Little blue penguins in trouble

Maia the little blue penguin found sitting on her nest made up from shards of glass and fishing line. Photo: Melissa McLuskie.

The Mount Maunganui little blue penguin population appears to be in trouble, as chicks and eggs are disappearing.

“It’s quite worrisome what’s happening,” says Western Bay Wildlife Trust Chairperson Melissa McLuskie, as she returns from monitoring the penguins’ burrows.

“This breeding season the penguins are not doing very well.  We’ve noticed a decline in the number of nesting birds and we’ve also found nests that have had eggs and chicks go missing. They’re most likely being predated on by some unknown predator.”

In the past there has been issues with cats and dogs on Moturiki Island and Mauao, but the wildlife trust are not quite sure what is causing the population of little blue penguins to be decimated this time.

“We are suspecting it is a cat but it’s possible that it could be some other predator or a combination of predators.”
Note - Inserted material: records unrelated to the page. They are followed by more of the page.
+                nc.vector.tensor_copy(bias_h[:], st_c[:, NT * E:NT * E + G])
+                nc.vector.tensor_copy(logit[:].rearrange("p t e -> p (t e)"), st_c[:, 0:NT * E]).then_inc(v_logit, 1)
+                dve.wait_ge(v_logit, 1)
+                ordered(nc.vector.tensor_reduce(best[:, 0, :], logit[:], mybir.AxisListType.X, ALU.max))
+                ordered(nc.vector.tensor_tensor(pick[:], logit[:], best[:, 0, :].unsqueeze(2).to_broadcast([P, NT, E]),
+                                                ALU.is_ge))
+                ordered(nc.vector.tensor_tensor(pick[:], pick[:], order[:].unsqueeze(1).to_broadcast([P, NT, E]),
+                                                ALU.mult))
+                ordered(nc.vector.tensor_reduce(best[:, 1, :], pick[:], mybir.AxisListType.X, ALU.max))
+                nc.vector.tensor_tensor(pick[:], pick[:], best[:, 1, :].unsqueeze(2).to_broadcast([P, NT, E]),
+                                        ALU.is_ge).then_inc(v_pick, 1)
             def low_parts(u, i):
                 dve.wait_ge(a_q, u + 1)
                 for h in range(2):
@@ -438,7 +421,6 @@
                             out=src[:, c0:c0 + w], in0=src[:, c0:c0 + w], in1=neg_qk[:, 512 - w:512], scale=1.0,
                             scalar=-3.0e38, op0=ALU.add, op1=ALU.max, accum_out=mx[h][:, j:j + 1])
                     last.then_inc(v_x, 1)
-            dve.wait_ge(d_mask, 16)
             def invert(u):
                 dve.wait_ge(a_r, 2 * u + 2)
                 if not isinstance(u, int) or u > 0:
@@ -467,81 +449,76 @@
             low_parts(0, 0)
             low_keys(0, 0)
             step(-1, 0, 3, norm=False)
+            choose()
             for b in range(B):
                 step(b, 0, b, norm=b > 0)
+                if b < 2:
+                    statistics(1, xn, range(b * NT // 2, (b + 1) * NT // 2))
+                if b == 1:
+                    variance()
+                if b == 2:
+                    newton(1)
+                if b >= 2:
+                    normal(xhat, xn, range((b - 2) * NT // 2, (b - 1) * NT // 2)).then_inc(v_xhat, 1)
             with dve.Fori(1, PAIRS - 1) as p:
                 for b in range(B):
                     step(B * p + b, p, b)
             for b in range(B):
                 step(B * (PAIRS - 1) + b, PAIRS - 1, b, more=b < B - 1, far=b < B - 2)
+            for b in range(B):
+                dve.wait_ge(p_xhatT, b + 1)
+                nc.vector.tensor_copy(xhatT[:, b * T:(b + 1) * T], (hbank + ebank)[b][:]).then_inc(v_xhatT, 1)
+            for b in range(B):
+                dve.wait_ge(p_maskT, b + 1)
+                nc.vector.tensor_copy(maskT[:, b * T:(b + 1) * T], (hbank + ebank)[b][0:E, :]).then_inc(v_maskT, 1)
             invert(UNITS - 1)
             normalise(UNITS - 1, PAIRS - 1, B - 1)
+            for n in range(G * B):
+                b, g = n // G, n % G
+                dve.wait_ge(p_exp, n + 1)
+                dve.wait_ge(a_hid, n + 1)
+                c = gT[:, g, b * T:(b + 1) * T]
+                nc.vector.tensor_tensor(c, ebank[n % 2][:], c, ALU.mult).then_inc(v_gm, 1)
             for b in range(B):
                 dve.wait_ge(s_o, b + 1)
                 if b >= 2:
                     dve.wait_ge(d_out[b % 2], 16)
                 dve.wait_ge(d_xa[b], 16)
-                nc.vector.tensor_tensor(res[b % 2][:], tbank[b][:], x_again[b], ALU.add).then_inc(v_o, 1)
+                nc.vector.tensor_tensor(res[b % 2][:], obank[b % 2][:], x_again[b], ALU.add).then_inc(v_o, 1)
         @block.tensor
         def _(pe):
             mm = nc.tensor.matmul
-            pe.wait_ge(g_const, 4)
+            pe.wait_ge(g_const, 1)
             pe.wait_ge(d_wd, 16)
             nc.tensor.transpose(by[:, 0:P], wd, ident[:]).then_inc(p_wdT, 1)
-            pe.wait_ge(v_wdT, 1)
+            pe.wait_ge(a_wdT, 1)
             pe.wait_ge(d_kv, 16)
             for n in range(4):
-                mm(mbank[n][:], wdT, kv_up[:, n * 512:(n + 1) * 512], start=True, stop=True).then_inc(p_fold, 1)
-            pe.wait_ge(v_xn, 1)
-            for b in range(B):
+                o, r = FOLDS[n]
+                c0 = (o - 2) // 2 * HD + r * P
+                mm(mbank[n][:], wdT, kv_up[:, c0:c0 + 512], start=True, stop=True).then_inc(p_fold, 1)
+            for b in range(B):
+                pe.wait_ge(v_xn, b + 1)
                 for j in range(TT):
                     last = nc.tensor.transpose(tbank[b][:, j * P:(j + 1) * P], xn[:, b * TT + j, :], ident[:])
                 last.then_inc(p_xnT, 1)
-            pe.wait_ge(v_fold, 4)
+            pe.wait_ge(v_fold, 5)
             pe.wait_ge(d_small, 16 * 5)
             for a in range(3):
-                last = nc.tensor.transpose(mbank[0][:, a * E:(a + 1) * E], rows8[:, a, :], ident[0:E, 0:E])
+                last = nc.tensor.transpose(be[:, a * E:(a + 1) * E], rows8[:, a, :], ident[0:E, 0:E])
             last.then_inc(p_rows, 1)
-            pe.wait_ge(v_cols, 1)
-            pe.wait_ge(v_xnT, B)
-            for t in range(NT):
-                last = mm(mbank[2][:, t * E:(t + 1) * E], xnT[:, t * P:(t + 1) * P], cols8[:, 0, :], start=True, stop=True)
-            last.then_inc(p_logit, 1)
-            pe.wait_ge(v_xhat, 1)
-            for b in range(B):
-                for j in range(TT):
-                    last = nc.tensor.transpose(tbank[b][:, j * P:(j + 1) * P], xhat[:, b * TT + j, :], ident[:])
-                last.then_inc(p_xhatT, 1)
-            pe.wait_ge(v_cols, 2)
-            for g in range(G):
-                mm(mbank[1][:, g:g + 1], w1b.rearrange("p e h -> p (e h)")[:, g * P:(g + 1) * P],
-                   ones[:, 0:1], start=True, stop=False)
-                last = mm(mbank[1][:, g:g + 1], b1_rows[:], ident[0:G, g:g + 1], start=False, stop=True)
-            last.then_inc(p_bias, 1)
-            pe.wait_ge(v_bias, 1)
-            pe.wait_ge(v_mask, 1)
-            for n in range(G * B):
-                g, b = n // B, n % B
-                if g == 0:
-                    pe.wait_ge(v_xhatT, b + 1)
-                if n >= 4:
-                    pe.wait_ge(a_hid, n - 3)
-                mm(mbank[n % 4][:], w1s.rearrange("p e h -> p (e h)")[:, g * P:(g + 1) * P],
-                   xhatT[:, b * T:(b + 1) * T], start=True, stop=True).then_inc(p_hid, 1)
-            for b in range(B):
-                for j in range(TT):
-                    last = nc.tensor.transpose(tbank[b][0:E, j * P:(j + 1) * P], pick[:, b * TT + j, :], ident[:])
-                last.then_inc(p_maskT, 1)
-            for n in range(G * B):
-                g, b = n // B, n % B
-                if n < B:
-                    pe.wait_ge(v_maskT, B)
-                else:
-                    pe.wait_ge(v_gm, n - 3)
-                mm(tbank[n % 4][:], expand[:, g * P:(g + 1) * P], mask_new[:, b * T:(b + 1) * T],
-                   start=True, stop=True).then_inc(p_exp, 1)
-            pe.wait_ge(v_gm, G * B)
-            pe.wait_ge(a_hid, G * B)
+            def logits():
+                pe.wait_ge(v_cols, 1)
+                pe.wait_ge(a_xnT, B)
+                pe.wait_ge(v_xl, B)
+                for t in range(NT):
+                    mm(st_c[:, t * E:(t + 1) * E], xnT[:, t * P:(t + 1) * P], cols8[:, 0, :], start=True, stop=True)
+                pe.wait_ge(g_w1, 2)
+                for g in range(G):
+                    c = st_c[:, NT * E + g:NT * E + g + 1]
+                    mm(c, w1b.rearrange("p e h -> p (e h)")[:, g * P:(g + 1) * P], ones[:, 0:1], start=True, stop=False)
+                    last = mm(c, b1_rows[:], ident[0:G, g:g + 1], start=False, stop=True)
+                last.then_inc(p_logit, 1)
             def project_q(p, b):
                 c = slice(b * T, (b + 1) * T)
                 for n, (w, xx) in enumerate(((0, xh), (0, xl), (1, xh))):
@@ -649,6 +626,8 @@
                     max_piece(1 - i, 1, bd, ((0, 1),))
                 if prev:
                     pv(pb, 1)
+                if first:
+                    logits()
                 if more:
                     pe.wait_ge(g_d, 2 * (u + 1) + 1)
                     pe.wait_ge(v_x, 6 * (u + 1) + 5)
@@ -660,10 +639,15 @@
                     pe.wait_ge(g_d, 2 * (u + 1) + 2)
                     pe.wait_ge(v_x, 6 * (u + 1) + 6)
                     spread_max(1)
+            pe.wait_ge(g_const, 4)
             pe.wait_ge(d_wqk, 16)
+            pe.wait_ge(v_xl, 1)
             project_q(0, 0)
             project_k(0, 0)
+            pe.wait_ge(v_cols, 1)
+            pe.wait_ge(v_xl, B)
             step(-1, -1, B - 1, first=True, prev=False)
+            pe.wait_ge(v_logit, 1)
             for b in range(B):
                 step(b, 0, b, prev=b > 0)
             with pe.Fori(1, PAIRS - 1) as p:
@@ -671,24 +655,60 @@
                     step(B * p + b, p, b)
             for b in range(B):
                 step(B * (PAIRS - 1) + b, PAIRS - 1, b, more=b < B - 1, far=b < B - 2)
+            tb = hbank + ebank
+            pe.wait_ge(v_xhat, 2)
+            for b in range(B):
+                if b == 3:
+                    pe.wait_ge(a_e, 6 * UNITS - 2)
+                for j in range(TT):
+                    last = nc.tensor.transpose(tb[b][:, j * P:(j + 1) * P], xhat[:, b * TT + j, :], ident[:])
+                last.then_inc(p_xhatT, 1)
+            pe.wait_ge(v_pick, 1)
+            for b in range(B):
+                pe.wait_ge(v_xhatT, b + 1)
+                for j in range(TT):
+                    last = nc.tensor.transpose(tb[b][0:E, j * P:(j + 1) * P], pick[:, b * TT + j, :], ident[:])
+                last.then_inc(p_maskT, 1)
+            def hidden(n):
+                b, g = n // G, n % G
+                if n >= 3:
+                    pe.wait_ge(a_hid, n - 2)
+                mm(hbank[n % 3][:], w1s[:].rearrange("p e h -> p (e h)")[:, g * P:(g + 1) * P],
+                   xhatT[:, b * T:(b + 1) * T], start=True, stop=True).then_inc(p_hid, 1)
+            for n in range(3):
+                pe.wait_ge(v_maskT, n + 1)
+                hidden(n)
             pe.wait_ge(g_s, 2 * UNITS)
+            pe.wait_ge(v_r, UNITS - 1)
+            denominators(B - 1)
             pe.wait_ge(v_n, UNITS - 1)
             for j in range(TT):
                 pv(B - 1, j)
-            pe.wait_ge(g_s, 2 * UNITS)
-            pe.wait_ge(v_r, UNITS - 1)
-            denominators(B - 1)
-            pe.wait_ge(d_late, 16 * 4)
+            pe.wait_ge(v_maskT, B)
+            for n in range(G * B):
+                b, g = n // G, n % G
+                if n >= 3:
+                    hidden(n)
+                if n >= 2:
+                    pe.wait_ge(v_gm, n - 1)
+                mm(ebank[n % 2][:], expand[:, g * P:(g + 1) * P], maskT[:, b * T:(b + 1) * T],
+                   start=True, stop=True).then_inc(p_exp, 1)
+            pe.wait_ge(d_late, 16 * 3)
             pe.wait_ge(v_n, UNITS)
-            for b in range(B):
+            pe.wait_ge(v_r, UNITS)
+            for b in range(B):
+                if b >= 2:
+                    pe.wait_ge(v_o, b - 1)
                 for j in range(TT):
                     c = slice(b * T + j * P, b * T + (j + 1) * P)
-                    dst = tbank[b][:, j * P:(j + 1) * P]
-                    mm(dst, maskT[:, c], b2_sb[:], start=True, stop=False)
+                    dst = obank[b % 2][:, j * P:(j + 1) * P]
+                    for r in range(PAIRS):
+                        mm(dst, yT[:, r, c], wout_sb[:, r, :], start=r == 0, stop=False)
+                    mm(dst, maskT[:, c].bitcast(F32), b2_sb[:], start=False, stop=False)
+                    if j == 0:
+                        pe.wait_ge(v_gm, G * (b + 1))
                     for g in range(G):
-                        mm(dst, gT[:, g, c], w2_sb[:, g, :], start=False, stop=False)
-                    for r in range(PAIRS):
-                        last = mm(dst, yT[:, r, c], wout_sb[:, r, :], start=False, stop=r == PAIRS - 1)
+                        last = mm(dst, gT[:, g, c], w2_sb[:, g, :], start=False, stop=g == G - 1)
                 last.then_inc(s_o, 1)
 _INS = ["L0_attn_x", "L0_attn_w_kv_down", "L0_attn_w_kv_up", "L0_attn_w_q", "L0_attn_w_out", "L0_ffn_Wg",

The wildlife trust is needing to urgently raise funds to establish an effective monitoring programme so they can investigate and learn what is happening.

There are other serious issues too. The penguins are also having to deal with the continual dumping of rubbish and fishing lines.

Western Bay Wildlife Trust Conservation Week night tours briefing at Mount Surf Club.

“Maia, an adult penguin named for her bravery, was sitting directly on top of two large shards of glass from broken bottles and a fishing line. That’s also where her chick was the week before. Maia lost her baby!” says Melissa.

That chick has now gone, probably taken by a predator Melissa thinks.

“I have found quite a few nests with plastic in them that are in areas where it would be very tricky for the plastic to be blown into, so it’s looking like the penguins are possibly using plastic to build their nests.”

The season started off quite hopeful for the monitoring team. On August 27, the Western Bay Wildlife Trust reported some good news.

“We’re so excited to announce we have our first penguin eggs of the season,” wrote Melissa in a Facebook post. Less than two months later and the newly hatched chicks have gone.

The trust has a long-term Department of Conservation permit to monitor the little blue penguins.

“The research that we are doing is to try and help us understand the population status of our penguins and any threats that they are facing,” says Melissa. “We need that information to be able to protect them. At the moment we are building up the micro-chipped population because that enables us to keep track of the individuals, especially when it comes to their breeding.”

The costs of undertaking research are high though, and the wildlife trust needs help.

“There’s a lot of cost involved for us to do the work that we're doing and much of that cost is equipment and manpower. We do our best with the resources we have and are so grateful for our dedicated volunteers and supporters.”

Apart from financially supporting the Western Bay Wildlife Trust through their Givealittle page, there are three immediate ways that people can help keep the little blue penguins safe.

Keeping cats indoors at night is an easy helpful action.

A little blue penguin in its burrow.

“Then they can’t go out and hunt wild life. We suspect a cat is possibly taking the chicks and also predating on other wildlife. We really need monitoring equipment put in place so we find out exactly what is happening.”

In the meantime, owners micro-chipping their cats means that the pets are then easily identifiable as domestic cats. 

“The second way to help protect the little blue penguins is for Mount Maunganui residents to get involved with backyard trapping through Predator Free Bay of Plenty. This will help reduce the pressure of rats or any other mustelids that are around.”

With the sponsorship by Bay of Plenty Regional Council, Tauranga City Council, Western Bay of Plenty District Council, Envirohub, NZ Landcare Trust, Bay Conservation Alliance and the Department of Conservation, Predator Free Bay of Plenty gives away traps to those living in Tauranga City and the Western Bay. The goal is to have 12,000 traps in the backyards of one in five houses, in order to see a significant impact on pests, and the return of native birds. Predator Free Bay of Plenty community groups have been started, but so far there are none based at Mount Maunganui.

 “Predator Free Bay of Plenty has targeted Tauranga suburb by suburb so we’re hoping to push that at the Mount too over the next little while,” says Melissa.

The third way that people can help is to become more aware of the dog ban zones.

“I find that almost every time I go nest monitoring I need to advise somebody who's walking their dog right next to breeding areas,” says Melissa who says that near Moturiki is a main problem area.

“I'm sure most people would actually hate to be responsible for their dog killing a baby penguin.

“Being responsible when out fishing, picking up trash whenever you see it and being mindful at home about reducing your waste can really help make a huge difference to a penguin like Maia.”

To help raise much needed funds for Western Bay Wildlife Trust to safeguard the future of little blue penguins at Mount Maunganui, a Givealitte page has been set up. Anyone can also become a member of Western Bay Wildlife Trust or Sponsor-A-Penguin on their website www.westernbaywildlife.nz

Predator Free BOP traps which are available free to Tauranga, Mount Maunganui and Western Bay residents.